Hackney artist’s schizophrenia drug could have caused heart problems, inquest into her death hears

Local artist Sophie O’Neill, who died in December 2019. Photograph: O’Neill family / courtesy Leigh Day Solicitors

An inquest into the death of a Hackney artist who was being treated for schizophrenia heard that a rare side effect of the drug she was taking can affect the heart.

Sophie O’Neill was admitted to A&E at the Homerton Hospital in December 2019 after suffering a mental health relapse.

The inquest heard the 37-year-old had missed several days of her medication, Clozapine, and had to be monitored because of its potential side effects.

O’Neill was a trustee of Hackney-based charity Core Arts and had a masters in public sculpture.

She had been treated with Clozapine for nearly a decade.

The inquest heard she was very withdrawn when she was admitted to the mental health unit, run by East London NHS Foundation Trust (ELFT).

Hospital pharmacist Poonam Divani explained how patients on Clozapine have regular blood tests and are closely monitored by a company.

The drug is considered high risk. It can cause high blood pressure and a risk of seizures. In rare cases, patients can develop myocarditis, or an irregular heart rate, the inquest heard.

Symptoms can include palpitations, a racing heart, flu-like symptoms or shortness of breath.

Divani said she consulted guidelines and the monitoring company before advising doctors about the new dose for O’Neill when she was admitted.

She said the dose could be increased by 50 per cent on the first day, by 75 per cent the following day, and by 100 per cent on the third day.

Staff had to do extra monitoring checks as O’Neill restarted on the medication.

Consultant psychiatrist Dr Fatema Ibrahimi told the inquest she did not know if junior doctors had specific training on the side effects of Clozapine.

She told the inquest at Bow coroners’ court that it could be “helpful” if they had more training on the drug.

Clozapine is not a first line drug for treatment of schizophrenia and is usually used after other treatments have been tried.

Dr Ibrahimi treated O’Neill when she was admitted twice in 2014 and again in 2018 and said she had schizophrenia, with symptoms of feeling negative and being withdrawn from family and friends when she felt unwell. She had also missed doses of Clozapine in the past.

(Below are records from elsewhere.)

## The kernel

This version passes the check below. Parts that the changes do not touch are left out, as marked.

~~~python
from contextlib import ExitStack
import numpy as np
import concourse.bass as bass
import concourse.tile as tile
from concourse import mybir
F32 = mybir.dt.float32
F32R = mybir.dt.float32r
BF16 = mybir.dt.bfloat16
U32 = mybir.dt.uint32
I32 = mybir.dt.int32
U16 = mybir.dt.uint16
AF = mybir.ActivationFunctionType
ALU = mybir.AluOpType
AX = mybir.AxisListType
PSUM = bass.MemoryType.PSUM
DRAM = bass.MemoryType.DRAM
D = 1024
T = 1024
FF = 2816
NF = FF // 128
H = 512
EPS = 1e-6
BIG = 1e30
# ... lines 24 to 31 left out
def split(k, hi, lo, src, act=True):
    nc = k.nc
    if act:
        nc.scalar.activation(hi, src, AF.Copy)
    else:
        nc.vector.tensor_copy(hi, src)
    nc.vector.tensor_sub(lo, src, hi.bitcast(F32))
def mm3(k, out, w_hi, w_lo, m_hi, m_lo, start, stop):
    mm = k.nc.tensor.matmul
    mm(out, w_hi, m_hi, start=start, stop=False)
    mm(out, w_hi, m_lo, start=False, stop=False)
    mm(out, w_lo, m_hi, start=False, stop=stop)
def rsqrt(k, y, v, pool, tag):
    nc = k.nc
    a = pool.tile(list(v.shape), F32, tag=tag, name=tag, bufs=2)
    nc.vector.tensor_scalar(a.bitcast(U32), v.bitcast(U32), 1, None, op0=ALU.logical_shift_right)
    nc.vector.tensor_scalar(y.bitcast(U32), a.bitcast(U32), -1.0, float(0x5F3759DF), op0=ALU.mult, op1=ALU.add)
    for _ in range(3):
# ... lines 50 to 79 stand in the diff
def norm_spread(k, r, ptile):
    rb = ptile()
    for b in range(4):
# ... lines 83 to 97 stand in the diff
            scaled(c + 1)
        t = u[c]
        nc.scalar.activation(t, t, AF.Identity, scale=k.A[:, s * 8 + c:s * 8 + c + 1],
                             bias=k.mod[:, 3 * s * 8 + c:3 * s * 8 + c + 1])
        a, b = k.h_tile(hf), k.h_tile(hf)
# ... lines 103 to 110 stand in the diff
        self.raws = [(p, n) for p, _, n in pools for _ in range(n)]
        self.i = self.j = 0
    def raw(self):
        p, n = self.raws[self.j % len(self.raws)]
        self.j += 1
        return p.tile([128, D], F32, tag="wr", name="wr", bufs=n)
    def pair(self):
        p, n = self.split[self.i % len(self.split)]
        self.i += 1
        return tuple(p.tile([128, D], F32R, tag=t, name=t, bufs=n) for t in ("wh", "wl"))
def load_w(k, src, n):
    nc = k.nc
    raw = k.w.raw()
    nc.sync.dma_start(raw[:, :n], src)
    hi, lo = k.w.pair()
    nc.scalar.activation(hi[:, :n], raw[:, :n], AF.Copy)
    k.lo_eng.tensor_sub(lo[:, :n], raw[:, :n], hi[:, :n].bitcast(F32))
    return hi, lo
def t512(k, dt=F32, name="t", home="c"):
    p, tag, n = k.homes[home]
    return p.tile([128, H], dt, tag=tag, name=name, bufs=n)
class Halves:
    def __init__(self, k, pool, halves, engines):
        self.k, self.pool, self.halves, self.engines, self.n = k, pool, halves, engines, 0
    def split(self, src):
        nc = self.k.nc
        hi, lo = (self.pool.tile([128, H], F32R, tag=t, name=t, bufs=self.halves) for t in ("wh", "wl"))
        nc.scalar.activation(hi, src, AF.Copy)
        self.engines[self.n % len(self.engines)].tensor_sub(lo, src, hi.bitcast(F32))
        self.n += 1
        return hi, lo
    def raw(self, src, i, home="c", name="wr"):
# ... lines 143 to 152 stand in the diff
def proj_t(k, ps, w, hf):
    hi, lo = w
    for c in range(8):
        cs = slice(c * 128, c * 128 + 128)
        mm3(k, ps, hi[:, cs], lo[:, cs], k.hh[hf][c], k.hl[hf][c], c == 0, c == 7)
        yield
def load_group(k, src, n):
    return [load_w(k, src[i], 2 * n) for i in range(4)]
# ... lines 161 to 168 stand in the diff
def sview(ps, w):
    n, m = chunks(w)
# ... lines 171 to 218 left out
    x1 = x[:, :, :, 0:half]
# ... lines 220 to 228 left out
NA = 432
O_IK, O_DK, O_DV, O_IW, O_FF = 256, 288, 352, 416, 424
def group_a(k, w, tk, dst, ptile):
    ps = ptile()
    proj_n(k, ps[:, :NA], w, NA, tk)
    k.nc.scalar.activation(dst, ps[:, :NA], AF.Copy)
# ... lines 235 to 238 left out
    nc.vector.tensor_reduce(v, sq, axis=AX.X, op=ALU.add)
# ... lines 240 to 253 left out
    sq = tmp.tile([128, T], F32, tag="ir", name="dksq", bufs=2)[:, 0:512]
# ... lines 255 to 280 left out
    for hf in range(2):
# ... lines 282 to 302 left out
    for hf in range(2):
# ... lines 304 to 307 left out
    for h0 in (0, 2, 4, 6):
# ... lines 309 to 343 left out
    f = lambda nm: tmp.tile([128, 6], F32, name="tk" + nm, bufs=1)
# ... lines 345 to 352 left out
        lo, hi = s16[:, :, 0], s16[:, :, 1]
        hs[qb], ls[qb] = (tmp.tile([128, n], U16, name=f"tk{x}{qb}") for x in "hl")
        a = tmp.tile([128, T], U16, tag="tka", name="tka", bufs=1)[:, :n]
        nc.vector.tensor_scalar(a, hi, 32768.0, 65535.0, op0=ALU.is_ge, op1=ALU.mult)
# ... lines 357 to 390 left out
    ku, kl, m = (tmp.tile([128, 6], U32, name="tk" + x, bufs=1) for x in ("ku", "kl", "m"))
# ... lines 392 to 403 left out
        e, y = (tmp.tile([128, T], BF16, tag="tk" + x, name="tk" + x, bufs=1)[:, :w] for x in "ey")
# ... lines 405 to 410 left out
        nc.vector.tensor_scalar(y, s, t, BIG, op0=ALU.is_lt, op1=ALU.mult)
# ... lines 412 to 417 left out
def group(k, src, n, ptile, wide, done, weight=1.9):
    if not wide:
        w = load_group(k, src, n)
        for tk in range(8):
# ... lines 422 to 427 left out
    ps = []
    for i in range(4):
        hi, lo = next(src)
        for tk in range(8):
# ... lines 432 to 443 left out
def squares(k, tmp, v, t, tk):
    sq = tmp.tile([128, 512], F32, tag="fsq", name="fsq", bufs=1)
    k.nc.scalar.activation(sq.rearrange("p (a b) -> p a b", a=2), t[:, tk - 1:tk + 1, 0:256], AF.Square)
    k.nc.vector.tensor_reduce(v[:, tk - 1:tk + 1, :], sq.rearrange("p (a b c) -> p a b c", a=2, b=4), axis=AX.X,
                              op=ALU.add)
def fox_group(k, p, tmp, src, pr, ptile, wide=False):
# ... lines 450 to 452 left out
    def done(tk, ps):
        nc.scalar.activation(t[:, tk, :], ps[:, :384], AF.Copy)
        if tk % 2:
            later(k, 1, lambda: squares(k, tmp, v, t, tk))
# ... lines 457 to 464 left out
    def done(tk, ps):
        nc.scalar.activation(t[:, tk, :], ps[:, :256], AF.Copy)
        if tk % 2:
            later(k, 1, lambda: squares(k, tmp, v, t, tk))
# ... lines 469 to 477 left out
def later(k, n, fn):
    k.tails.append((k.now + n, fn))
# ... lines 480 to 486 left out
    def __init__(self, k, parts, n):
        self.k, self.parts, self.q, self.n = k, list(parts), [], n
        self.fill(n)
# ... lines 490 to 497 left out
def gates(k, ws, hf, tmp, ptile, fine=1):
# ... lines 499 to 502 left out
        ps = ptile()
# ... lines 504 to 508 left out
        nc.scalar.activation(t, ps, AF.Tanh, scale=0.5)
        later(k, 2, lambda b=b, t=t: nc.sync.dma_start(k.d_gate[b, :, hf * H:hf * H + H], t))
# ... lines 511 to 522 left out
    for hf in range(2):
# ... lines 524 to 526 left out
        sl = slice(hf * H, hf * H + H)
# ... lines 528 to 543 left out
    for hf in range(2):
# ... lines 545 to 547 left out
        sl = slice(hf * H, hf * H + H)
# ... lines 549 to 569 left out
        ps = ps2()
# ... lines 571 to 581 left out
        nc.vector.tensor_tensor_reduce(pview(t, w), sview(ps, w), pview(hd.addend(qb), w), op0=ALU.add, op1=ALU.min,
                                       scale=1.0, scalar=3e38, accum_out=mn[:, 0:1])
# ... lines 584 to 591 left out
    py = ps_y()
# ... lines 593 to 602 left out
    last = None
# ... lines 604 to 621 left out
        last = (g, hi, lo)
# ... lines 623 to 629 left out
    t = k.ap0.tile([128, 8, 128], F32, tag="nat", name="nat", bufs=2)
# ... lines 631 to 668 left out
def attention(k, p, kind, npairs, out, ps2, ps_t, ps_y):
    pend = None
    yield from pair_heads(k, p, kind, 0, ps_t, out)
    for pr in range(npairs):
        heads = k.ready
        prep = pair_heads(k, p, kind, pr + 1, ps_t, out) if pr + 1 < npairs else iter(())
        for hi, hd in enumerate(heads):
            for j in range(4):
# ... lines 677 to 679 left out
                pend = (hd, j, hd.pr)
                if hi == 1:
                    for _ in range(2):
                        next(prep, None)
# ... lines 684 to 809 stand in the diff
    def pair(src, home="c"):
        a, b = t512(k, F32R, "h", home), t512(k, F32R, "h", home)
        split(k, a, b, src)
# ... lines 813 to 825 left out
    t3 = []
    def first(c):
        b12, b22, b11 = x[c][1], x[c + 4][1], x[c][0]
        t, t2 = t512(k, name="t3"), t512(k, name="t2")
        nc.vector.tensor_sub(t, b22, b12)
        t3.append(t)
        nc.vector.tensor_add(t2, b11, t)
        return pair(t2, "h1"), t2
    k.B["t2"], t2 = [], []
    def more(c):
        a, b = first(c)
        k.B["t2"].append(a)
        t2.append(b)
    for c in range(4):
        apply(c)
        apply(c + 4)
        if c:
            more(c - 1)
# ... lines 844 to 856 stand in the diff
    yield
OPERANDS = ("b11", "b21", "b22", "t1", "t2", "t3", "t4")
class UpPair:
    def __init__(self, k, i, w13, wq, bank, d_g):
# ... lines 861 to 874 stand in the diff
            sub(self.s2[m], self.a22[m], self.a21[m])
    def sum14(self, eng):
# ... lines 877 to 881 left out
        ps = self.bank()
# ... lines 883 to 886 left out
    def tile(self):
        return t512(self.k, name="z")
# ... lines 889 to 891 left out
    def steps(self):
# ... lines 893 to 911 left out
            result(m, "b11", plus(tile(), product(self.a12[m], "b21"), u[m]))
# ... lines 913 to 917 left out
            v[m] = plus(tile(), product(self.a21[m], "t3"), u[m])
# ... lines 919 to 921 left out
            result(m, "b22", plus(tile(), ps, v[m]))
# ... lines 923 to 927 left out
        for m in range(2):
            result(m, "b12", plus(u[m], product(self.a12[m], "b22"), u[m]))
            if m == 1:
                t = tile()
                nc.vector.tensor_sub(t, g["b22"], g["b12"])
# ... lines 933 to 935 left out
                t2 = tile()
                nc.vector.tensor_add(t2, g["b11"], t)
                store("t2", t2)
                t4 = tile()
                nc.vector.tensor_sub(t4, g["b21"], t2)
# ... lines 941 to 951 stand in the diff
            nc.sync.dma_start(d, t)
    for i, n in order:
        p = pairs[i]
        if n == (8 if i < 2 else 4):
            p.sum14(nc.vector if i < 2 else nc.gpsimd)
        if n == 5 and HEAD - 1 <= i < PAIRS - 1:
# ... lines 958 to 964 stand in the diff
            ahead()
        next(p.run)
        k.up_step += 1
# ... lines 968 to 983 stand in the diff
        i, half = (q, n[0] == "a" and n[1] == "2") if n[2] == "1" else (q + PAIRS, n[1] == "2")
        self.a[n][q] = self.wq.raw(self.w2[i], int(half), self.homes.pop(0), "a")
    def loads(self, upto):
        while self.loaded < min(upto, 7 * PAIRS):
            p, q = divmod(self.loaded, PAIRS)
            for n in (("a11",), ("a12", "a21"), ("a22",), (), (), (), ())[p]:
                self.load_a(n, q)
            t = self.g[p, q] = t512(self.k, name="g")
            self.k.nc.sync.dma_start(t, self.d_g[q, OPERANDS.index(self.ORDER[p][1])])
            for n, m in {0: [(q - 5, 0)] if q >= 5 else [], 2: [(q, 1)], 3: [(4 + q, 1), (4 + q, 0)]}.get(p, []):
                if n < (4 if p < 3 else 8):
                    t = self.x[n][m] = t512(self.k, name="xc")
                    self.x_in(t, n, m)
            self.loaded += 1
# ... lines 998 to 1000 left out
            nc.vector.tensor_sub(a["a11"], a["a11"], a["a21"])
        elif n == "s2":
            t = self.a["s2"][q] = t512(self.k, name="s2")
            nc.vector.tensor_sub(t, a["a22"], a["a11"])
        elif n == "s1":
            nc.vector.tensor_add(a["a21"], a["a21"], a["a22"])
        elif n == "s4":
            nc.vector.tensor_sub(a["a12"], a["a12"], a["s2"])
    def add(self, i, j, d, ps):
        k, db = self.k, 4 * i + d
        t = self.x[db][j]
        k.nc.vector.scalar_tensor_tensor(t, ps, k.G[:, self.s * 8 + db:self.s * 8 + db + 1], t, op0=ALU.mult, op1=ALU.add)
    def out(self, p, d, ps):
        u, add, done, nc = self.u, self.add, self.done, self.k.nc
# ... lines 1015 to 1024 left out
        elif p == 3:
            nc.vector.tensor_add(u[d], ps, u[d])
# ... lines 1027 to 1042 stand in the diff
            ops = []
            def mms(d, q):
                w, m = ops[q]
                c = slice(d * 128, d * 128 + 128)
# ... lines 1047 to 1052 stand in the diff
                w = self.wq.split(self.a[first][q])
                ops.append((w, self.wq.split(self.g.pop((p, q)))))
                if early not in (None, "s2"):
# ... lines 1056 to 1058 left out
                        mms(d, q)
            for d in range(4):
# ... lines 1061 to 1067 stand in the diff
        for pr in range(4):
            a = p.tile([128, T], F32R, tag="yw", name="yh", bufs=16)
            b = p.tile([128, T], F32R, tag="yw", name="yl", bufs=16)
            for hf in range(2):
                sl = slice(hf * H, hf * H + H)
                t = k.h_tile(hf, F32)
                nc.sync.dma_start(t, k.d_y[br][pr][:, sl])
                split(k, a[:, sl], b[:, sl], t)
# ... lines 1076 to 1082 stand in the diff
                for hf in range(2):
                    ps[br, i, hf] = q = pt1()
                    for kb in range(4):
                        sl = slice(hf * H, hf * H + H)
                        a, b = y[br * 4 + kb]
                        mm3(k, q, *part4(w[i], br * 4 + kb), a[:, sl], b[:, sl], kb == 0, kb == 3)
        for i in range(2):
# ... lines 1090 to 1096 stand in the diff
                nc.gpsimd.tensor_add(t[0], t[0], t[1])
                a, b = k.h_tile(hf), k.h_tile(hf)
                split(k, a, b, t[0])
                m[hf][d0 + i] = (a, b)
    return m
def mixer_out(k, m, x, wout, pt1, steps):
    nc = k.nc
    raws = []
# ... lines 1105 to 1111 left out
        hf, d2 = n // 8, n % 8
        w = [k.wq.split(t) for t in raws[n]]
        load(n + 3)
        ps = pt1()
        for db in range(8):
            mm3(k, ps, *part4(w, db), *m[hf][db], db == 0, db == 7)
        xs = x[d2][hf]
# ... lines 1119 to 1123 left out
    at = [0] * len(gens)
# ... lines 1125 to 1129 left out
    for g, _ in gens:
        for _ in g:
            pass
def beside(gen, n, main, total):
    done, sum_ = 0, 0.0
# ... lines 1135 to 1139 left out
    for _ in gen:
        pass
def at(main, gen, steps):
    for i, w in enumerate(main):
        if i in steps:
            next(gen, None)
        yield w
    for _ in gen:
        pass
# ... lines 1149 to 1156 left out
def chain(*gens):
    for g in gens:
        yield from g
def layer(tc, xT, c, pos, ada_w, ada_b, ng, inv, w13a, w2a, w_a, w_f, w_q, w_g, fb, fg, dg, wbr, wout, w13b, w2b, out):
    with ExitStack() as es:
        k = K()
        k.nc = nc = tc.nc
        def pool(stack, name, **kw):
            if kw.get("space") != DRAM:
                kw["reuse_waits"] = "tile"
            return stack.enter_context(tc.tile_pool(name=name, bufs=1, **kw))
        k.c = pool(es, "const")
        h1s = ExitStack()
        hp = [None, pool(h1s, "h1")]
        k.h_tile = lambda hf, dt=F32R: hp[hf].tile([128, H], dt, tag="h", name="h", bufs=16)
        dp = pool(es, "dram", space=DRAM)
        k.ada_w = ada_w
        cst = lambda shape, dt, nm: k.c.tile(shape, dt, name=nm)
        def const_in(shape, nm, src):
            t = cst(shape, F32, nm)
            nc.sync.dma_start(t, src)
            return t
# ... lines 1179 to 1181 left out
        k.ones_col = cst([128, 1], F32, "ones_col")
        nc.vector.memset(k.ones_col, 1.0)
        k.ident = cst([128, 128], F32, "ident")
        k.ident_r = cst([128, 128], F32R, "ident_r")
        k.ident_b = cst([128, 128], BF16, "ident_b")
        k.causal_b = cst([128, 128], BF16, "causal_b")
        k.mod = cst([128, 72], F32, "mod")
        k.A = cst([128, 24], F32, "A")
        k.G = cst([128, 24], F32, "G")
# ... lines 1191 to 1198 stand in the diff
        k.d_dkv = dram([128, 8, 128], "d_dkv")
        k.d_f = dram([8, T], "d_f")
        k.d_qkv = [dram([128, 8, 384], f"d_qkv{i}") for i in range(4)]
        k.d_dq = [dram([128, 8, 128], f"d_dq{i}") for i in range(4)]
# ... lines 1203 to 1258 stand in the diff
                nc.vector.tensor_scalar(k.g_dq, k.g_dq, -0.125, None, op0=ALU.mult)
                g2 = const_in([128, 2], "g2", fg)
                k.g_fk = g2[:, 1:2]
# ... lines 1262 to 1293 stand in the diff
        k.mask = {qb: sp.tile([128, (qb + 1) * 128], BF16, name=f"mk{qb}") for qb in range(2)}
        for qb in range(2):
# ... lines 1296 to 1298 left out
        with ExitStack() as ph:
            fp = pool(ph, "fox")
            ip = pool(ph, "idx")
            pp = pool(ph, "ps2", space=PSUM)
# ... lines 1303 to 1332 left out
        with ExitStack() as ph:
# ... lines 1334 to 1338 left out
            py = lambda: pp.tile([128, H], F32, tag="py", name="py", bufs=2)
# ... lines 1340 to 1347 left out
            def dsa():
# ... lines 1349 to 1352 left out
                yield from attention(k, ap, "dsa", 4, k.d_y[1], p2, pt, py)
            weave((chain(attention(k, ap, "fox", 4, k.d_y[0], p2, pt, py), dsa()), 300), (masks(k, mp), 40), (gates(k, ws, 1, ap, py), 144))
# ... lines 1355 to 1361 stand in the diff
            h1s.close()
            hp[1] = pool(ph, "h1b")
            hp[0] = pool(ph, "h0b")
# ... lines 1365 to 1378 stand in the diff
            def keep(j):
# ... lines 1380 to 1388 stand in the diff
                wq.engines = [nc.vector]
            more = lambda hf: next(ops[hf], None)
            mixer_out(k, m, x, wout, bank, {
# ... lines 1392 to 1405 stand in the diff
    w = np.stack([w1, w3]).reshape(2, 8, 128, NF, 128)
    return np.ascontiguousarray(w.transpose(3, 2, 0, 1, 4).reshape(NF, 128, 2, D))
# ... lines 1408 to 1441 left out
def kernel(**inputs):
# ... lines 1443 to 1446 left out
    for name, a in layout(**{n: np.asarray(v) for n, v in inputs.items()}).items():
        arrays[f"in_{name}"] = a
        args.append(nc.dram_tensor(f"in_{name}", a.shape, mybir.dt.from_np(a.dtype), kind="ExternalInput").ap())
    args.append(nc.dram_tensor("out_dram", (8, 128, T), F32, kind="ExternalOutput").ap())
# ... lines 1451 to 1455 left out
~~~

Dr Ibrahimi said although the artist had “episodes where she was very unwell”, there were times when she was well and her symptoms were controlled, she communicated clearly and lived independently.

When she first saw O’Neill the day after she was admitted, she wanted more details about the amount of time she had a reduced dose of her medication and by how much it had been reduced.

She told the inquest she did not know that a routine ECG or echocardiogram was not done on admission.

Her long-term plan was to increase the dose of Clozapine to the level O’Neill was taking when she had been well.

She said her main concern was for the amount of food and fluid O’Neill consuming was taking, and to keep an eye out to prevent dehydration.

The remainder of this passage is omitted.